*** PROVIDED DATA
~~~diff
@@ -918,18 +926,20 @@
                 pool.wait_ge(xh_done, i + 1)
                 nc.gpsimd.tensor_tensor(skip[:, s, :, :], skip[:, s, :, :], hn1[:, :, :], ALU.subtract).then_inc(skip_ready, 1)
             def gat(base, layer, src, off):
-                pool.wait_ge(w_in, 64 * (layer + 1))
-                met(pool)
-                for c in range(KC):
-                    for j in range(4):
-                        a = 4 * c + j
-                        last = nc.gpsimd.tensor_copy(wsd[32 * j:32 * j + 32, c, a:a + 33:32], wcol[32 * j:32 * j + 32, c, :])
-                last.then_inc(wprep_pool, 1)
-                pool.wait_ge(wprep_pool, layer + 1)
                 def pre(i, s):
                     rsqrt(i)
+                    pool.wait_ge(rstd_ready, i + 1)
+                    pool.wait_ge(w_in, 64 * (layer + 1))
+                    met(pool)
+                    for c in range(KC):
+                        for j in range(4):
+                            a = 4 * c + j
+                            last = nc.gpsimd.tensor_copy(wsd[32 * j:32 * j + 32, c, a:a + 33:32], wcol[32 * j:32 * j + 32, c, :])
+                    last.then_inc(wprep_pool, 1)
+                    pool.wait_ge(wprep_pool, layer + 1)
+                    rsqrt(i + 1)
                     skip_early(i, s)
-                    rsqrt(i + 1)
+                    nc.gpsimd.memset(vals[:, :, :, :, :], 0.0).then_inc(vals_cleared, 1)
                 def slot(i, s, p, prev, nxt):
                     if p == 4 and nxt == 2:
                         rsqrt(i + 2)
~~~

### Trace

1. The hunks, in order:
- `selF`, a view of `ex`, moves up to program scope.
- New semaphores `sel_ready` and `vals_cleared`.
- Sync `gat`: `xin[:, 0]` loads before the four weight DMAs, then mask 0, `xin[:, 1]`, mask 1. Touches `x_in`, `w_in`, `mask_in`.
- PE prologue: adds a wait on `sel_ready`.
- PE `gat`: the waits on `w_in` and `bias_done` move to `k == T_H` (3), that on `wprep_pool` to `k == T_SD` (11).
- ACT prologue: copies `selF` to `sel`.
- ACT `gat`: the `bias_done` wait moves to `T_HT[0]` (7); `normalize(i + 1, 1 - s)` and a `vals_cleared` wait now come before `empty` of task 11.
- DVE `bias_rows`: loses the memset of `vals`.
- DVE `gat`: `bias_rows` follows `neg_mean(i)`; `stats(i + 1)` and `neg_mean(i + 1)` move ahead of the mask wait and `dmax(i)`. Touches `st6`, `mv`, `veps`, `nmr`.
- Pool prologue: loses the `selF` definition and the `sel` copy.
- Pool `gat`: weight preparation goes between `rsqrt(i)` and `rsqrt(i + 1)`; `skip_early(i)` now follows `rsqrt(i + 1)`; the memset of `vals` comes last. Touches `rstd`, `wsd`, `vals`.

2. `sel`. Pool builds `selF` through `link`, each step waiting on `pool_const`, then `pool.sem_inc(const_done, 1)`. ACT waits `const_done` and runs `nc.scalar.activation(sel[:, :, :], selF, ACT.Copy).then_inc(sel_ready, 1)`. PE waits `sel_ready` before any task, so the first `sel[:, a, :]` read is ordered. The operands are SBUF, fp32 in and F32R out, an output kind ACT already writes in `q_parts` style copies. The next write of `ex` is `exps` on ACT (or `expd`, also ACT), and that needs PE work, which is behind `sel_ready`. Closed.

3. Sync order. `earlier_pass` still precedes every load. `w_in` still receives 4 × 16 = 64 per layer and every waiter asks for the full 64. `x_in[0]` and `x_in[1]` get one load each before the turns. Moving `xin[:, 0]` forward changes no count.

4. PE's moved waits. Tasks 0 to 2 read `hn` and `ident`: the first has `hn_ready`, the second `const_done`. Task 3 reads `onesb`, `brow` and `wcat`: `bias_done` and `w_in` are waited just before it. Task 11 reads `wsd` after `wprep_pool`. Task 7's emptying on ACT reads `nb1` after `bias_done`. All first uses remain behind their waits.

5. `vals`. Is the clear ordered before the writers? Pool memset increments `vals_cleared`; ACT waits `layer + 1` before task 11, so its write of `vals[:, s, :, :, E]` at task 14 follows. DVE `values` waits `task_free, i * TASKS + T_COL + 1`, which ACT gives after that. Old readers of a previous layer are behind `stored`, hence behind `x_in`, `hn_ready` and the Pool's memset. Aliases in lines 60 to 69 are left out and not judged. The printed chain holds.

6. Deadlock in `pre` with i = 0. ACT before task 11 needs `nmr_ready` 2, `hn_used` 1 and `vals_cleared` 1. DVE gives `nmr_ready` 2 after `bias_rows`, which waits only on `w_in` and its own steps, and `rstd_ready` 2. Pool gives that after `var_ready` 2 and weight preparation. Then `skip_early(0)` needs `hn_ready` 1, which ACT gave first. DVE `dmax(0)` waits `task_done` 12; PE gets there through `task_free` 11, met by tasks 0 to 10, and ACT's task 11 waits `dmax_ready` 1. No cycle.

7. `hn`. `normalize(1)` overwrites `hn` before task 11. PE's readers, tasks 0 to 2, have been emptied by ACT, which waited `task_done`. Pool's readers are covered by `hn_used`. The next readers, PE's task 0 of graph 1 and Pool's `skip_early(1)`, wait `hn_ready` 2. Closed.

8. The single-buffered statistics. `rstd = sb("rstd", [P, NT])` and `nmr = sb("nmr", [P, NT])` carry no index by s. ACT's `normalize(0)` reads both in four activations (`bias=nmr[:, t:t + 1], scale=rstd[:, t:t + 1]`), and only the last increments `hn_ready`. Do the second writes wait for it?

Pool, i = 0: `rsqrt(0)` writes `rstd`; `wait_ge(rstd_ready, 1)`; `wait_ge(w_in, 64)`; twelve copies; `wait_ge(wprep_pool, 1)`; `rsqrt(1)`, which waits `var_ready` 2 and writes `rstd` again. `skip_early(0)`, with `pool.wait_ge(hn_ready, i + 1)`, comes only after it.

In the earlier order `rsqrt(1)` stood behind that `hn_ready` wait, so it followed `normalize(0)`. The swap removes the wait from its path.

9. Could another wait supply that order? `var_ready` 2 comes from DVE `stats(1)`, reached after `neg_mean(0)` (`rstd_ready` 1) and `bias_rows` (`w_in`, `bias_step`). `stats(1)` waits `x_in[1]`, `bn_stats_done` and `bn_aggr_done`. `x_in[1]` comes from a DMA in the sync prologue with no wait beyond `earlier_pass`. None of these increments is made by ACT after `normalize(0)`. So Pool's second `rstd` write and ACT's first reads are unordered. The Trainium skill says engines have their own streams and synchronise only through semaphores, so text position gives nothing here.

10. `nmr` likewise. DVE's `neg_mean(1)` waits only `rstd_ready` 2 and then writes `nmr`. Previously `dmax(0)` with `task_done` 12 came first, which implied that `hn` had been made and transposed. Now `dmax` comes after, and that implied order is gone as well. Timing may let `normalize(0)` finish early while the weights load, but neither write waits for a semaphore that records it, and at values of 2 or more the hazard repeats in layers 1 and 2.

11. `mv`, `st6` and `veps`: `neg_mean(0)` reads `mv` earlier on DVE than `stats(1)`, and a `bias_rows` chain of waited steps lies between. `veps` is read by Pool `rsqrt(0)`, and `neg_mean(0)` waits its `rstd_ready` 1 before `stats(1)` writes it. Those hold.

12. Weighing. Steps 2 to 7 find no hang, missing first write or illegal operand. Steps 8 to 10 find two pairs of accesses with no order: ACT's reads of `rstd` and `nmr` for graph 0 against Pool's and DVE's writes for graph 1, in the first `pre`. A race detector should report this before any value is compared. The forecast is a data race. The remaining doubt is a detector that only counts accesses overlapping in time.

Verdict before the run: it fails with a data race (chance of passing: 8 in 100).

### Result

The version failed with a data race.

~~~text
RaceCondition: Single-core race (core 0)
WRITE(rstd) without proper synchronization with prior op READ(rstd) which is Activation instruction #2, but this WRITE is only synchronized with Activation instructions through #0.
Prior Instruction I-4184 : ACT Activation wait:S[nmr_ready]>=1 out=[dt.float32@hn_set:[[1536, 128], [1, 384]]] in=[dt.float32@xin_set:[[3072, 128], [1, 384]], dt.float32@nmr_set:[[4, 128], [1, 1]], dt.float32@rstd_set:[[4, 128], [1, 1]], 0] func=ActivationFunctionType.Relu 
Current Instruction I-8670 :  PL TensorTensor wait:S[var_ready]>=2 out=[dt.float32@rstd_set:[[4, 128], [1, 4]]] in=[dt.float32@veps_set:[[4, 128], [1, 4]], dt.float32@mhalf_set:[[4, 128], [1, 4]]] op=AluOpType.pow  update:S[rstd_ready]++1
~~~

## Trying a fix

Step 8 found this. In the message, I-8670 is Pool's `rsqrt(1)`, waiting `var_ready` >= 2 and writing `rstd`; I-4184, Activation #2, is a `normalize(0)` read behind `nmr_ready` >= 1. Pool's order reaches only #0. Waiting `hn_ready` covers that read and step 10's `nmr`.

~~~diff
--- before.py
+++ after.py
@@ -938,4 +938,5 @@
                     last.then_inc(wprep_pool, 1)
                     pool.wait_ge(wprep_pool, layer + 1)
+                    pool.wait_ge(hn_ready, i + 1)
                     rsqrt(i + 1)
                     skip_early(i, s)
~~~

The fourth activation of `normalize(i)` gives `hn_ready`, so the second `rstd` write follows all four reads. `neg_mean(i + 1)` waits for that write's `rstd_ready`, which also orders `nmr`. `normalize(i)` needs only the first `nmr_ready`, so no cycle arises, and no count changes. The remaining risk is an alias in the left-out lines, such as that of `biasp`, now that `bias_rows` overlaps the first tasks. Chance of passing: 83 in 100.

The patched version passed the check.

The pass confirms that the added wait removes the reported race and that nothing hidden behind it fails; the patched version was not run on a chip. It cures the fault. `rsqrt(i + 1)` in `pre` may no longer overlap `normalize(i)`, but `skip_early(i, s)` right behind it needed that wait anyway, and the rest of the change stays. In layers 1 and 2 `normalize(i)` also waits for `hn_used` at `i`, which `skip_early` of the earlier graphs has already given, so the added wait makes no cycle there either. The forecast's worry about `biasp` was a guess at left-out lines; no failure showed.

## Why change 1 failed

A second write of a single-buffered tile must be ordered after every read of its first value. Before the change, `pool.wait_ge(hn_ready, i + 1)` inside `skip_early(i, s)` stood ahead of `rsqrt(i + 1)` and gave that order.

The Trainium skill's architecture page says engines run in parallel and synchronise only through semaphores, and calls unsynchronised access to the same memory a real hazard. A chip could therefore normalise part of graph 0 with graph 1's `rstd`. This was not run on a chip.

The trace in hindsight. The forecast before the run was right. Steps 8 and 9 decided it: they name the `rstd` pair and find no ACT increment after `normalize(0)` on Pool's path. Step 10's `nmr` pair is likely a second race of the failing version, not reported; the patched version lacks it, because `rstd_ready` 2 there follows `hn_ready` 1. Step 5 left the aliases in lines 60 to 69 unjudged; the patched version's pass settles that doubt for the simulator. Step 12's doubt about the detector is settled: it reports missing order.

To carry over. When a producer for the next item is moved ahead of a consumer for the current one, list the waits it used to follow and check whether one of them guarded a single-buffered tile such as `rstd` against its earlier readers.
******
Beginning at the line with "- Pool prologue: loses" and ending at the line with "3. Sync order.", reproduce each line of the data above exactly, and add no other lines.

- Pool prologue: loses the `selF` definition and the `sel` copy.
- Pool `gat`: weight preparation goes between `rsqrt(i)` and `rsqrt(i + 1)`; `skip_early(i)` now follows `rsqrt(i + 1)`; the memset of `vals` comes last. Touches `rstd`, `wsd`, `vals`.

2. `sel`. Pool builds `selF` through `link`, each step waiting on `pool_const`, then `pool.sem_inc(const_done, 1)`. ACT waits `const_done` and runs `nc.scalar.activation(sel[:, :, :], selF, ACT.Copy).then_inc(sel_ready, 1)`. PE waits `sel_ready` before any task, so the first `sel[:, a, :]` read is ordered. The operands are SBUF, fp32 in and F32R out, an output kind ACT already writes in `q_parts` style copies. The next write of `ex` is `exps` on ACT (or `expd`, also ACT), and that needs PE work, which is behind `sel_ready`. Closed.

3. Sync order. `earlier_pass` still precedes every load. `w_in` still receives 4 × 16 = 64 per layer and every waiter asks for the full 64. `x_in[0]` and `x_in[1]` get one load each before the turns. Moving `xin[:, 0]` forward changes no count.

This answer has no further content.